Could you set down exactly the lines of the data below, starting at the one that holds "1296.5 us, 27% |" and ending at the one that holds "to 4834.43) |", both included, and only those?

[Saved entries]
━━━━━━━━━━━━━━━━

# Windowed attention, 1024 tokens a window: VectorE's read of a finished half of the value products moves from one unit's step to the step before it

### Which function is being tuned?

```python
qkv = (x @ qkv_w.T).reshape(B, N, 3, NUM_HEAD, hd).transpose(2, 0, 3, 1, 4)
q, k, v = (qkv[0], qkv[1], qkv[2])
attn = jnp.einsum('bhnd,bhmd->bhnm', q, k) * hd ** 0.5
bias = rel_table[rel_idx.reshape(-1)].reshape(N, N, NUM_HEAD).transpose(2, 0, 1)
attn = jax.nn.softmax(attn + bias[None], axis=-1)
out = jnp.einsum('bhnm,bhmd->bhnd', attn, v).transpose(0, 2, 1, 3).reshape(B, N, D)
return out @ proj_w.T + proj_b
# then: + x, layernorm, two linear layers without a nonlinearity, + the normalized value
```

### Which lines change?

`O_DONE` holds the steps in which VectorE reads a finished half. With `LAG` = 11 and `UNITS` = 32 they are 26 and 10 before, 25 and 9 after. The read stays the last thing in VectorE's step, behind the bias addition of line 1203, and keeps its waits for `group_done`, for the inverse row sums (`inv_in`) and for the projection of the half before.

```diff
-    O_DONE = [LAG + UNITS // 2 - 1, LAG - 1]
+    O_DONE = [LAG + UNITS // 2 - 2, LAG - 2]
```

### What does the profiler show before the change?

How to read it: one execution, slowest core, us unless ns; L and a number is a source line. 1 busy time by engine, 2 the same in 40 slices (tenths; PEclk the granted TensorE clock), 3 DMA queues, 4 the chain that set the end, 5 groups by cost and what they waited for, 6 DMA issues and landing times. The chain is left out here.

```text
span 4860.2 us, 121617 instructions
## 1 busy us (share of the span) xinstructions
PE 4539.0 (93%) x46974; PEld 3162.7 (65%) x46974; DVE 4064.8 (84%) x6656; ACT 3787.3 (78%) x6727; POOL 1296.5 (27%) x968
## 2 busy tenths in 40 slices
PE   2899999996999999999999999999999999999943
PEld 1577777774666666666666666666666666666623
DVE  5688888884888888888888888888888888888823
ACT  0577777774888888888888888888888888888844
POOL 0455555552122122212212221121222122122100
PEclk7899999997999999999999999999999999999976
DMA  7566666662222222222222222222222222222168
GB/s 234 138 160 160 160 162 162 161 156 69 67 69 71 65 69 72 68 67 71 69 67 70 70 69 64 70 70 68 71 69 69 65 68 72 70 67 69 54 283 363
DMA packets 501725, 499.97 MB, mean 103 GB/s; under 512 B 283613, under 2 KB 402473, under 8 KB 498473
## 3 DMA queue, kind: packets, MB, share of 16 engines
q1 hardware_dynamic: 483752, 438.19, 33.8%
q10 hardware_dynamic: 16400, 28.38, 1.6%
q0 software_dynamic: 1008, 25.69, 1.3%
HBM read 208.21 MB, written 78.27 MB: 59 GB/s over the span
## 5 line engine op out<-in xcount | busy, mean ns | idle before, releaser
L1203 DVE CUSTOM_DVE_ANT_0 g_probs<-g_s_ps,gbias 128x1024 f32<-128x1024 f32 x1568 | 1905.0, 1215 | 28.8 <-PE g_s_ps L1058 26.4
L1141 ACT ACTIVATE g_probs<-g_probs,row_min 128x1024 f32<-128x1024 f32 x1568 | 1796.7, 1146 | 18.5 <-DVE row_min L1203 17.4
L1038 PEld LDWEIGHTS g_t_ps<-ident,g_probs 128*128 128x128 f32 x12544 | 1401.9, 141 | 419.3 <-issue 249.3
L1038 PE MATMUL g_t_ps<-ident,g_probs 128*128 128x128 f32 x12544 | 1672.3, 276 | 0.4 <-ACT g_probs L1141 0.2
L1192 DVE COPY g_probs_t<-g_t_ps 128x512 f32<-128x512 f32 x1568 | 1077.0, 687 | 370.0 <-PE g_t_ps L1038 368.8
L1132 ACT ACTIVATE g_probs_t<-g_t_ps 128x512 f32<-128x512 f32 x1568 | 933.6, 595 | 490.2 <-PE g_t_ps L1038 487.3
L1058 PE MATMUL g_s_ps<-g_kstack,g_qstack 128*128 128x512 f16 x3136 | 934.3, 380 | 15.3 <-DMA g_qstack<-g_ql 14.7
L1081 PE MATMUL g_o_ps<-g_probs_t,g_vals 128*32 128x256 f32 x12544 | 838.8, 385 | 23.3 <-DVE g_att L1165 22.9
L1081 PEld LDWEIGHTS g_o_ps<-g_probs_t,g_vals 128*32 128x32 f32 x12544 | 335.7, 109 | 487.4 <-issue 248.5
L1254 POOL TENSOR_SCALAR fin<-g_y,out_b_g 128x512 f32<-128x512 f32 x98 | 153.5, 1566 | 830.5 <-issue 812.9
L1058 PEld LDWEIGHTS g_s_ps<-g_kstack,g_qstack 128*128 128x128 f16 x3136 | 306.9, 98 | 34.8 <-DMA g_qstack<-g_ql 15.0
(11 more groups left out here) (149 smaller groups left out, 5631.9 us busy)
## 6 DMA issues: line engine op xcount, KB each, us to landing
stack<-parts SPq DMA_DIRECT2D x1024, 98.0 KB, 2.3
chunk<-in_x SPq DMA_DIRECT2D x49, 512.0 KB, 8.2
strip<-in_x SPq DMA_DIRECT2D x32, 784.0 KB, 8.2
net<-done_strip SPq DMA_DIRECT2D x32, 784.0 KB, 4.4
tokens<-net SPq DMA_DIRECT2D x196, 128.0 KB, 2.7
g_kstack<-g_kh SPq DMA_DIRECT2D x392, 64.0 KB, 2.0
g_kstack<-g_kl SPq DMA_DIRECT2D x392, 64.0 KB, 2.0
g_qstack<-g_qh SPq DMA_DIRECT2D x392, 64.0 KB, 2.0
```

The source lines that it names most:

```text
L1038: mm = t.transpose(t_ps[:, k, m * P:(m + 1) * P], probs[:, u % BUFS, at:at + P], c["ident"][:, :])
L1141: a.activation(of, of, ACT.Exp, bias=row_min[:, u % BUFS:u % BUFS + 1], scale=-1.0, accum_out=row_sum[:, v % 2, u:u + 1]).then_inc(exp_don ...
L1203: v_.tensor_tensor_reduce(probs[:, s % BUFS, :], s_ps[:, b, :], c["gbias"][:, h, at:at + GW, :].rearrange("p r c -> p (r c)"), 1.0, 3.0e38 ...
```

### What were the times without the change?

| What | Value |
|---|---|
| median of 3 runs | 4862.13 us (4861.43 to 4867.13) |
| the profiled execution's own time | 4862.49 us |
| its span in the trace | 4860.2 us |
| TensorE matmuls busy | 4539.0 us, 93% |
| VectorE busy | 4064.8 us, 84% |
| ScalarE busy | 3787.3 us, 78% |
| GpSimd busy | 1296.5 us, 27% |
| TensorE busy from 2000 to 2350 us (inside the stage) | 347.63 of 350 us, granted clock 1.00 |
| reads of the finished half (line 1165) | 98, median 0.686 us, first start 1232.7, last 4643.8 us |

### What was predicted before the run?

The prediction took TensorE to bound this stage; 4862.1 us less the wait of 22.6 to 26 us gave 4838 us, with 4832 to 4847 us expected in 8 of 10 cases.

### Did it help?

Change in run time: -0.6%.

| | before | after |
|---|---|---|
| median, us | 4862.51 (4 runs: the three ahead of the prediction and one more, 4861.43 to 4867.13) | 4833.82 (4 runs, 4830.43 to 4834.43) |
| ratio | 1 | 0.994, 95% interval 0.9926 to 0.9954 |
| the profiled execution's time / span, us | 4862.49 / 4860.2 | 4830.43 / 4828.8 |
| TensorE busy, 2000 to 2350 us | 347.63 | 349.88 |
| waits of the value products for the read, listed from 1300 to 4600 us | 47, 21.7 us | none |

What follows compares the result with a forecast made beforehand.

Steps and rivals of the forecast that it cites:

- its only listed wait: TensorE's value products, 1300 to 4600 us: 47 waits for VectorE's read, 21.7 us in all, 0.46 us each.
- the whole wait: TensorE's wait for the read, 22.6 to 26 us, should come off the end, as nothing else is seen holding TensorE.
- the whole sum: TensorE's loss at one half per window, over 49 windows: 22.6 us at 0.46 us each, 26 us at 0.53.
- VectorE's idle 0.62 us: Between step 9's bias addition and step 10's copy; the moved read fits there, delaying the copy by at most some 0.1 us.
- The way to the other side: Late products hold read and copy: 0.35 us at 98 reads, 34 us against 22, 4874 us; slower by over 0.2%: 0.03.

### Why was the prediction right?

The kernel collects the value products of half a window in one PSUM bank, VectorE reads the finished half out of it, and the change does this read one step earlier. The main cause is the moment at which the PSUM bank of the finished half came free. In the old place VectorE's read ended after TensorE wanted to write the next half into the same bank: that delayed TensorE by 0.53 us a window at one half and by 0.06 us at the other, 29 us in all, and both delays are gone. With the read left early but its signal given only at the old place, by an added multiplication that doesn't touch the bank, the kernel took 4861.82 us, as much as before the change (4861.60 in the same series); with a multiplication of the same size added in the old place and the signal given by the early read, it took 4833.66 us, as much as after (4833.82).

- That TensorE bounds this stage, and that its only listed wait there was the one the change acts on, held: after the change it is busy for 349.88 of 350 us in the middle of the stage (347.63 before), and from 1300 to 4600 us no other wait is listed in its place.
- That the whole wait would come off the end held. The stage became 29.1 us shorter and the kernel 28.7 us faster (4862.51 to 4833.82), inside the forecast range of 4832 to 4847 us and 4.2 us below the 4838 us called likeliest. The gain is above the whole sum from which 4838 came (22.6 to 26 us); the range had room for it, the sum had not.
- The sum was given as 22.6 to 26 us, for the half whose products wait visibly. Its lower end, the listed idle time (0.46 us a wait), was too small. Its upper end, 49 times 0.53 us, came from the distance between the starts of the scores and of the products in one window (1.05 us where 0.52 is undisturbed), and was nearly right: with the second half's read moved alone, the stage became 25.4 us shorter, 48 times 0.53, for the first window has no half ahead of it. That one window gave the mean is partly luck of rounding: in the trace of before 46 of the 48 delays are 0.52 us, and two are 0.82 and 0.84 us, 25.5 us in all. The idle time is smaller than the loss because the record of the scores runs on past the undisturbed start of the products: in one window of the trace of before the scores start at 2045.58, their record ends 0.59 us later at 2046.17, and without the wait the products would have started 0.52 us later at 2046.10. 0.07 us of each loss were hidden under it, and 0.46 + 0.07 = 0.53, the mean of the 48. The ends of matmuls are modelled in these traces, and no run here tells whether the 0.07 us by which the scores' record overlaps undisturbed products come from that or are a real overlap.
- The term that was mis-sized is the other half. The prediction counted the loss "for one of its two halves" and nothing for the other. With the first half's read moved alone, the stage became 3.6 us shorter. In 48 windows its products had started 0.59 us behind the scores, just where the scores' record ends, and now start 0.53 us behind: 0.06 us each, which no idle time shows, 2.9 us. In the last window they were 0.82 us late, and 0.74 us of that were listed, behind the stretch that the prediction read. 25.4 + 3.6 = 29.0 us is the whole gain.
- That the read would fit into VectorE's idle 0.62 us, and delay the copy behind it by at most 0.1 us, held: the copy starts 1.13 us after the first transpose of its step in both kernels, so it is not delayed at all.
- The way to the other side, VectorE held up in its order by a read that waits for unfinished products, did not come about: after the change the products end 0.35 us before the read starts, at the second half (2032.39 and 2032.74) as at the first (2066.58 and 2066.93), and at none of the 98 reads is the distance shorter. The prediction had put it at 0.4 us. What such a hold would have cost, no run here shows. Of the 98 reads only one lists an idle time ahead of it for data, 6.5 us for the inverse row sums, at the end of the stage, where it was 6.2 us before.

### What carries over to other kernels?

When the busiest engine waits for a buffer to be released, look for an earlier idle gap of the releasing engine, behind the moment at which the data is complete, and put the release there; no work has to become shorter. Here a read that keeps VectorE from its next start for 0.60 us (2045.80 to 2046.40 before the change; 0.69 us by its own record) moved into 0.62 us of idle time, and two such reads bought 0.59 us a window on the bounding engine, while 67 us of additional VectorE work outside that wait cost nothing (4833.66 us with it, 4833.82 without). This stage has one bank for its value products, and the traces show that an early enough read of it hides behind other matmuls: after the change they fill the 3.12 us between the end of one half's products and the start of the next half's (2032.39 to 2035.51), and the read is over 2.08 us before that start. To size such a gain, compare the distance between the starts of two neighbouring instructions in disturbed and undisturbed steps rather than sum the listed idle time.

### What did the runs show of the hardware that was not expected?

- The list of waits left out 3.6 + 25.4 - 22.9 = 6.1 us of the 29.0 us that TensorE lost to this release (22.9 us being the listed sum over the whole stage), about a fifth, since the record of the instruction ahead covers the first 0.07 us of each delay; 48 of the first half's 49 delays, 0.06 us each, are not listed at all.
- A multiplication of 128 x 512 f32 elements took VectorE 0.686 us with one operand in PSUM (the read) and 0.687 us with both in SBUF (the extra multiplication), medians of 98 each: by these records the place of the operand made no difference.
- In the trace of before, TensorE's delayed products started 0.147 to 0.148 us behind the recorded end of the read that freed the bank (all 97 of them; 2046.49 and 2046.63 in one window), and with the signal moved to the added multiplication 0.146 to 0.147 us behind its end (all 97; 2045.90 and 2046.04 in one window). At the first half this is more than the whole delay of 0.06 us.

━━━━━━━━━━━━━━━━

_Task output_.
| GpSimd busy | 1296.5 us, 27% |
| TensorE busy from 2000 to 2350 us (inside the stage) | 347.63 of 350 us, granted clock 1.00 |
| reads of the finished half (line 1165) | 98, median 0.686 us, first start 1232.7, last 4643.8 us |

### What was predicted before the run?

The prediction took TensorE to bound this stage; 4862.1 us less the wait of 22.6 to 26 us gave 4838 us, with 4832 to 4847 us expected in 8 of 10 cases.

### Did it help?

Change in run time: -0.6%.

| | before | after |
|---|---|---|
| median, us | 4862.51 (4 runs: the three ahead of the prediction and one more, 4861.43 to 4867.13) | 4833.82 (4 runs, 4830.43 to 4834.43) |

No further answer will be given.